Apesar do absurdo que me propunha havia pelo menos indicação
de itinerário e por ai segui. Vai ver o Milton trabalhava em um comércio de
baterias vizinho ao tal cruzeiro, com o qual me deparo enorme, plantado em cima
de alguns degraus (a escadinha citada). Olho ao redor e nada vejo que se pareça
com comercio de baterias. Alguns homens estavam sentados nos degraus. Sem
deixar morrer o carro e recusando-me a bradar aos céus pelo Milton, pergunto
certa de que seria tomada por maluca: vocês
sabem onde posso encontrar o Milton? E o milagre se deu! Um dos homens sobe
os degraus e grita: Milton! Tem freguês
aqui. Alguns segundos depois surge outro sorriso baiano exibido por Milton,
que emerge por trás do Cruzeiro. Um espanto: “o que é do Milton?” teria
funcionado!
E mais um anjo negro vem a meu socorro
resolvendo em minutos a compra da bateria, de quebra indicando a melhor baiana
de acarajé da praça e ainda a cunhada – Cícera - para nos servir como
cozinheira. Ela, filha de santo, nos alimentou maravilhosamente bem durante
dois anos, levou-nos a conhecer as maravilhas do candomblé fazendo ainda um
“trabalho” para que meu marido saísse ileso de qualquer acidente. E, acreditem
ou não, pouco depois isto ocorreu quando o B-25 em que ele instruía um aluno
espatifou-se na cabeceira da pista e ele saiu sem um arranhão!
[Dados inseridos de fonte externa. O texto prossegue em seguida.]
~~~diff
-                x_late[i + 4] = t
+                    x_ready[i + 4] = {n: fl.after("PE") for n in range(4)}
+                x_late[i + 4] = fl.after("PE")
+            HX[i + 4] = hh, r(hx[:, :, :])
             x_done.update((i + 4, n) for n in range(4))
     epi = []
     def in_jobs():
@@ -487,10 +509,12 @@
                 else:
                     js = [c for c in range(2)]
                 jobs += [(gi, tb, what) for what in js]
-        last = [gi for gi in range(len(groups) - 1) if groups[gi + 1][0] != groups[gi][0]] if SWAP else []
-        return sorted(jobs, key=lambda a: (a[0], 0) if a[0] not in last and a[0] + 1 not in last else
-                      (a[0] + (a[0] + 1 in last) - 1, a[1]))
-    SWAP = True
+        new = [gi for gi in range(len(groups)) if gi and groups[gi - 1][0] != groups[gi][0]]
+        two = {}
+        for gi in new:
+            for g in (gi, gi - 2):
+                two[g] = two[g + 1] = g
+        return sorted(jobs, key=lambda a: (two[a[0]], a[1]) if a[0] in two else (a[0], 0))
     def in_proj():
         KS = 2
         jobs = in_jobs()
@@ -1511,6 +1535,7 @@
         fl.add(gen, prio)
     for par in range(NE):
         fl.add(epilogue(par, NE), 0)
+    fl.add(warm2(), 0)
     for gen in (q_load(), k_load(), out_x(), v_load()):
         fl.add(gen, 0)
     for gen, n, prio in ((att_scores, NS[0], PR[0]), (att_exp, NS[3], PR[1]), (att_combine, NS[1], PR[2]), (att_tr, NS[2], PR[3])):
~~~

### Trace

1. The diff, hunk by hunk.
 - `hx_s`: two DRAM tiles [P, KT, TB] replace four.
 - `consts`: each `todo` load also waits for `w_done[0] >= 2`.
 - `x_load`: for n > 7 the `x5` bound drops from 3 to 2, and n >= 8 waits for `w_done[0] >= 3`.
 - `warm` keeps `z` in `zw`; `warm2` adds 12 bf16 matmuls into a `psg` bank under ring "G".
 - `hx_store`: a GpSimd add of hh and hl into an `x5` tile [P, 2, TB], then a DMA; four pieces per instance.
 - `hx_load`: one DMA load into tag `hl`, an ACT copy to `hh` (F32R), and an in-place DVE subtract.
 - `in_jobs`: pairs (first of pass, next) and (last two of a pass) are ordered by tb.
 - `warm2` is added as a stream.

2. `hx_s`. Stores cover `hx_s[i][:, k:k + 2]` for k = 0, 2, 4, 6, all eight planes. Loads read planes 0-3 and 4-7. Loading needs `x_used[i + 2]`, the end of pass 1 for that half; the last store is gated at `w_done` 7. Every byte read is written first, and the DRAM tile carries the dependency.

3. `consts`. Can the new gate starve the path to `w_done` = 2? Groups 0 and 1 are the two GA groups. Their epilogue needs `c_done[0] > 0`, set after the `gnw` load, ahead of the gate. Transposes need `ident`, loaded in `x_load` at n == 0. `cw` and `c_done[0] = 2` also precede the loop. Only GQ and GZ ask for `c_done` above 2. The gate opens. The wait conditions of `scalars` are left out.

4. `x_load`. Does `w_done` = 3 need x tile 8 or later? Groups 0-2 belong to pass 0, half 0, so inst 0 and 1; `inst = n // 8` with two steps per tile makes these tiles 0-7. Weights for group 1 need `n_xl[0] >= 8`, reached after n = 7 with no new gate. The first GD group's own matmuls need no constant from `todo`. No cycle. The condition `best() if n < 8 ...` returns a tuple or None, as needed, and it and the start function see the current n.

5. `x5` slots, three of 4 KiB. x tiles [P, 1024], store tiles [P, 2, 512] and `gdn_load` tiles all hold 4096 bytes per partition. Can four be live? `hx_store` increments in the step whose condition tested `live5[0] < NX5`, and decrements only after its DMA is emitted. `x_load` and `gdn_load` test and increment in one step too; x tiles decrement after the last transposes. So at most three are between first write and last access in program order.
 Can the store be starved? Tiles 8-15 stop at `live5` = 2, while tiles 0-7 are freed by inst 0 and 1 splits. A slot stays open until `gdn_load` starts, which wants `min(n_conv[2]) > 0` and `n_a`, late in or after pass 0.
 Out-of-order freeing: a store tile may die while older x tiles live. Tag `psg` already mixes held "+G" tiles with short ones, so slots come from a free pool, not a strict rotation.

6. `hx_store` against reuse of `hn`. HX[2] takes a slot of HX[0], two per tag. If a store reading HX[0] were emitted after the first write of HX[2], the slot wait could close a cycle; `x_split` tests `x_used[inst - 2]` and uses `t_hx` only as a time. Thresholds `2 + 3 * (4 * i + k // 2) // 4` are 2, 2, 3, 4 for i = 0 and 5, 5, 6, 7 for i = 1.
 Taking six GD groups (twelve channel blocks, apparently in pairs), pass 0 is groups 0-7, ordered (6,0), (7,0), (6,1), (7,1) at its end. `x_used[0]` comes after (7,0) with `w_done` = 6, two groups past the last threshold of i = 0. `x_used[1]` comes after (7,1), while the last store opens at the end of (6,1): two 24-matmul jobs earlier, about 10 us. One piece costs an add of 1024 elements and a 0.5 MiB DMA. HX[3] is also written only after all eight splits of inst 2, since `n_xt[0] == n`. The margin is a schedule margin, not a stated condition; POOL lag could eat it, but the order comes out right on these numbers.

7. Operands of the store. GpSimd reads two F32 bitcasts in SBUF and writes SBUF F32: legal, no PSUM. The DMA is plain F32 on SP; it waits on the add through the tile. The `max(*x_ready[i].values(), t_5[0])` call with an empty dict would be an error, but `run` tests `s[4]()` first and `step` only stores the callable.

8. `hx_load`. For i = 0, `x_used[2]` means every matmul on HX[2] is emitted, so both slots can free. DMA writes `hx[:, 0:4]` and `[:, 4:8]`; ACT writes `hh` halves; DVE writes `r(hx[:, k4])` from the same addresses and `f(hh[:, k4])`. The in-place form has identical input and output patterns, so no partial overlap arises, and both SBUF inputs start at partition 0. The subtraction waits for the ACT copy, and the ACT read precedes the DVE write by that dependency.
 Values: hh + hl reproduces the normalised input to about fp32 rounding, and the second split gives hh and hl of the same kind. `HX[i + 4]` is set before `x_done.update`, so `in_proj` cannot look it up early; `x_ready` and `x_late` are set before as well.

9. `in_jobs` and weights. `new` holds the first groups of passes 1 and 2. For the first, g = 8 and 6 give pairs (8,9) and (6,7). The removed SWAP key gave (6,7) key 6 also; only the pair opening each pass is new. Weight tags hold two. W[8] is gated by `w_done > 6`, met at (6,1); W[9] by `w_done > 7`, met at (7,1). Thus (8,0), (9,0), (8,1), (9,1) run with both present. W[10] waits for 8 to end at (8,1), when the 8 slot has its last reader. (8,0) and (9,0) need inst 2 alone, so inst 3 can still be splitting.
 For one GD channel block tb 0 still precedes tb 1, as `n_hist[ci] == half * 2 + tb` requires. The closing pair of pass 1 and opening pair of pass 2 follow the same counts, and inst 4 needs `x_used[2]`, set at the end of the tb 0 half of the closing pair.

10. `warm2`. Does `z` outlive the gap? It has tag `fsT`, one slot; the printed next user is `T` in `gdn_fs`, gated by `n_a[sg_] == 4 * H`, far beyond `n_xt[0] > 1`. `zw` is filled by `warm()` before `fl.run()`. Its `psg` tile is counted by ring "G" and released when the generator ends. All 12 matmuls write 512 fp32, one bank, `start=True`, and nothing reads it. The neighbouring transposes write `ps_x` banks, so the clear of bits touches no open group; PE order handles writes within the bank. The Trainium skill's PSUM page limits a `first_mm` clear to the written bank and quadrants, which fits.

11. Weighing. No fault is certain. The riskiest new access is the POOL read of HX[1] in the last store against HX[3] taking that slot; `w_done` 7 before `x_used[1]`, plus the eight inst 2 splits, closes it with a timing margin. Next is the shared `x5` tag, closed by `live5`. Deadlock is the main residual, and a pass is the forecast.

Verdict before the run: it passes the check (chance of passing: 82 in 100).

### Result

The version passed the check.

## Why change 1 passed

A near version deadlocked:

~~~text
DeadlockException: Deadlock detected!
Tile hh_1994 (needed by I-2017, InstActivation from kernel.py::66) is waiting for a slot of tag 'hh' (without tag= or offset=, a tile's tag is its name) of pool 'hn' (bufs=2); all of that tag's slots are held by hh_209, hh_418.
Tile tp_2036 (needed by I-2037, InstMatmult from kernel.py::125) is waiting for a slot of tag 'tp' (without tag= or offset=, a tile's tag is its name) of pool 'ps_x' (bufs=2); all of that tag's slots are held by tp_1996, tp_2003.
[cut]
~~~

Milton continuou a fazer parte de nossa vida
nos anos que por lá aportei por que era também um faz-tudo. Por estas e outras
escolhi aquela bela cidade para dar luz a meu filho mais moço, anos depois. Ainda hoje, quando as coisas não vão bem me fica a sensação que se eu estivesse na Bahia haveria um cruzeiro onde eu poderia subir e gritar: que é do Milton e tudo se resolveria!
E,
juro, no primeiro sorriso de meu filho baiano reconheci os de Milton, Januário e Cícera!